Bench Memos

Law & the Courts

This Day in Liberal Judicial Activism—July 26

1983—Barely four months after reiterating that abrogation of the state’s common-law sovereign immunity is a matter for the legislature, not for the courts, the Oklahoma supreme court (in Vanderpool v. State) abolishes Oklahoma’s sovereign immunity. The majority explains that it is imposing “what we perceive to be the more just and equitable view.”

2018—Federal district judge Timothy J. Corrigan rules in Adams v. School Board of St. Johns County that a Florida school board’s policy of assigning bathrooms by sex violates the statutory (Title IX) and constitutional (Equal Protection Clause) rights of a transgender student who identifies as male.

2021—In a stunningly stupid analysis of economic competition (in 303 Creative LLC v. Elenis), Tenth Circuit judge Mary Beck Briscoe opines that a company, 303 Creative, that proposes to offer “custom” wedding websites somehow must have something “similar to a monopoly” in its product market: No matter how intense the competition is in the market for “custom-made wedding websites,” 303 Creative is by definition (as Briscoe misunderstands things) the only participant in the market defined as “custom-made wedding websites of the same quality and nature as those made by [303 Creative].”

Briscoe’s bonkers analysis comes not in an antitrust case but in a case addressing the question whether Colorado may compel a company to offer wedding websites that “celebrate same-sex marriages” if it is going to offer wedding websites that celebrate male-female marriages. Briscoe acknowledges that the creation of wedding websites is “pure speech” and that Colorado is seeking to impose a “content-based restriction” that would compel 303 Creative to utter speech celebrating same-sex marriage. But because “LGBT consumers will never be able to obtain wedding-related services of the same quality and nature as those that [303 Creative] offer[s],” Briscoe concludes that the state of Colorado has a compelling interest in coercing 303 Creative to engage in such speech.
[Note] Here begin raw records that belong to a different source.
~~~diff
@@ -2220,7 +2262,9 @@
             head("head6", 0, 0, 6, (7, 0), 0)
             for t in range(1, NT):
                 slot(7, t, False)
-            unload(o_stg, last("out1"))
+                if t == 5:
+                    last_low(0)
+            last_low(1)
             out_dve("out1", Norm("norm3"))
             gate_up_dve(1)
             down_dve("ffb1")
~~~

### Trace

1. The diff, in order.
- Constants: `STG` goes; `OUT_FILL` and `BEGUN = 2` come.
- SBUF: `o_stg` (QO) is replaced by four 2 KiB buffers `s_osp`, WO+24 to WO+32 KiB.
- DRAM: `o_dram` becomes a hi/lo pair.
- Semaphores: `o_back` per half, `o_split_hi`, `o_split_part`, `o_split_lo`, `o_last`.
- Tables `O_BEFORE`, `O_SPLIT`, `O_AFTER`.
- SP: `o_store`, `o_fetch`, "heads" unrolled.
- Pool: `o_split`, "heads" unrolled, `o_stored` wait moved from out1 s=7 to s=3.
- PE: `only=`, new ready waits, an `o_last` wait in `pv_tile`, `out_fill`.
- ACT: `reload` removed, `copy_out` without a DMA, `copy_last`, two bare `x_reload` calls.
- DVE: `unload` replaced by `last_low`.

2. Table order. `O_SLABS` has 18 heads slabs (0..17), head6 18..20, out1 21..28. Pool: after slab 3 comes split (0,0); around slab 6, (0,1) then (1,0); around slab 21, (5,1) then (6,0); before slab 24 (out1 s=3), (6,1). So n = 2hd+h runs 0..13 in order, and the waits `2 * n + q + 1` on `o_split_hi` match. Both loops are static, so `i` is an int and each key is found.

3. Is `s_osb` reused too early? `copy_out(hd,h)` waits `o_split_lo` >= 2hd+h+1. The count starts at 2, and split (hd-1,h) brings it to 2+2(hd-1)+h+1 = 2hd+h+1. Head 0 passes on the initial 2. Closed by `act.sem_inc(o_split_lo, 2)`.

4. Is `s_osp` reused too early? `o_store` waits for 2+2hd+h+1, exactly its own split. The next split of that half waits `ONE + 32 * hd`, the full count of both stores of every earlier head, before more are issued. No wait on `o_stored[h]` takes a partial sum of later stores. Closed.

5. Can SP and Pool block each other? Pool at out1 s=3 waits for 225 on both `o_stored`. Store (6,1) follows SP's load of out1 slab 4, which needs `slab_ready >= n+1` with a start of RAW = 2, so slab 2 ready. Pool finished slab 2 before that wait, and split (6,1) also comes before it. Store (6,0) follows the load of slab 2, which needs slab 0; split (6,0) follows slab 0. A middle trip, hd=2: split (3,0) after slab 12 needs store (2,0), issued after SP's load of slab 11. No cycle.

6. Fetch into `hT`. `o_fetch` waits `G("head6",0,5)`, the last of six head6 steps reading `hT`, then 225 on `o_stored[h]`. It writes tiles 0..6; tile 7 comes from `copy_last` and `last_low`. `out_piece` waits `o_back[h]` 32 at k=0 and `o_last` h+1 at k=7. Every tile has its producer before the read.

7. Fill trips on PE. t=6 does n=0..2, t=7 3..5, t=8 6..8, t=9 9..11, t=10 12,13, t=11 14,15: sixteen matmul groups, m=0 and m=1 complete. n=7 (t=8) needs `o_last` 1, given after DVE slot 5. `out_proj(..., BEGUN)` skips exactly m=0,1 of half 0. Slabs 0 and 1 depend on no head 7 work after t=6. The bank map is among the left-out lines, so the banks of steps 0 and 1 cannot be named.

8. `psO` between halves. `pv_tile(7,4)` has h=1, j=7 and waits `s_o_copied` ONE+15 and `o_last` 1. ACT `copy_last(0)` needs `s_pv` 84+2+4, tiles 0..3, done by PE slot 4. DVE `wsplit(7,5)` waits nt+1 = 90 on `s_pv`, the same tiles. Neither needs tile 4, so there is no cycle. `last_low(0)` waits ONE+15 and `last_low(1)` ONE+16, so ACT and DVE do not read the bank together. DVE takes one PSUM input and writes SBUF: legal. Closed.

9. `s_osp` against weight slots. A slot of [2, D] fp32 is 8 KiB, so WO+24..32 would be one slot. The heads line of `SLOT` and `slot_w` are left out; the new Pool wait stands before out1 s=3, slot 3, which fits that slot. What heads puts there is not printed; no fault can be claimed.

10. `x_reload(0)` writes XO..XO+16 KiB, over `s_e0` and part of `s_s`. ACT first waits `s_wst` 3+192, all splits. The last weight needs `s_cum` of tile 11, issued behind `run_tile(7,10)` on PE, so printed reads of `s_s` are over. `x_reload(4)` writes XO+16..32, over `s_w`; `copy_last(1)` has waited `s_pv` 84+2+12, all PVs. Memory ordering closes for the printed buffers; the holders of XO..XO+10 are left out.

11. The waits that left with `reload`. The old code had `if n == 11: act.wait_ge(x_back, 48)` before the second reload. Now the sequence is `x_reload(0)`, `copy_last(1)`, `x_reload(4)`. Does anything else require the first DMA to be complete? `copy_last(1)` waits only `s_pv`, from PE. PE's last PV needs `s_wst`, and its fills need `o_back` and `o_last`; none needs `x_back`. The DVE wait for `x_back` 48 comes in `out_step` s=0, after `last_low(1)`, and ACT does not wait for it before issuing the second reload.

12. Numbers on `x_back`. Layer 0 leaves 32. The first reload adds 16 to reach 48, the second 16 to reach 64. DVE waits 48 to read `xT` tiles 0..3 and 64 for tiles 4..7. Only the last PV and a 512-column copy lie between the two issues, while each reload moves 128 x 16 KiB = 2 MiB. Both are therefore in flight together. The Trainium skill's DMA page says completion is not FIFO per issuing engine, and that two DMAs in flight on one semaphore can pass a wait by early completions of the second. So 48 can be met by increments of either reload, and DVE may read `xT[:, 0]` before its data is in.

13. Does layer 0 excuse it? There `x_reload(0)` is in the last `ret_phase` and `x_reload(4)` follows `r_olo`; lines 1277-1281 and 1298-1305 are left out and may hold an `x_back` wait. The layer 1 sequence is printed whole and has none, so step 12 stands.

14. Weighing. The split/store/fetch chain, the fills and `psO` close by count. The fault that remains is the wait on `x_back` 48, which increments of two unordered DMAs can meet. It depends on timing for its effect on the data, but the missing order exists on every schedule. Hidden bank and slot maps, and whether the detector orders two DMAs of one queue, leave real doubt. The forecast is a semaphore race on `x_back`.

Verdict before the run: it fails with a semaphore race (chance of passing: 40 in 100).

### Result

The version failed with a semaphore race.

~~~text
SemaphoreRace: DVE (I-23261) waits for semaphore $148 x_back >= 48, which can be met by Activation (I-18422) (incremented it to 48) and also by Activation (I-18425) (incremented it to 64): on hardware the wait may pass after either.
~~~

As Chief Judge Timothy Tymkovich observes in dissent, Briscoe’s ruling, “[t]aken to its logical end, [would mean that] the government could regulate the messages communicated by all artists, forcing them to promote messages approved by the government in the name of ‘ensuring access to the commercial marketplace.’” (Emphasis in original.)

In June 2023, the Supreme Court, by a vote of 6 to 3, will reverse the Tenth Circuit. No justice in the dissent will embrace Briscoe’s analysis.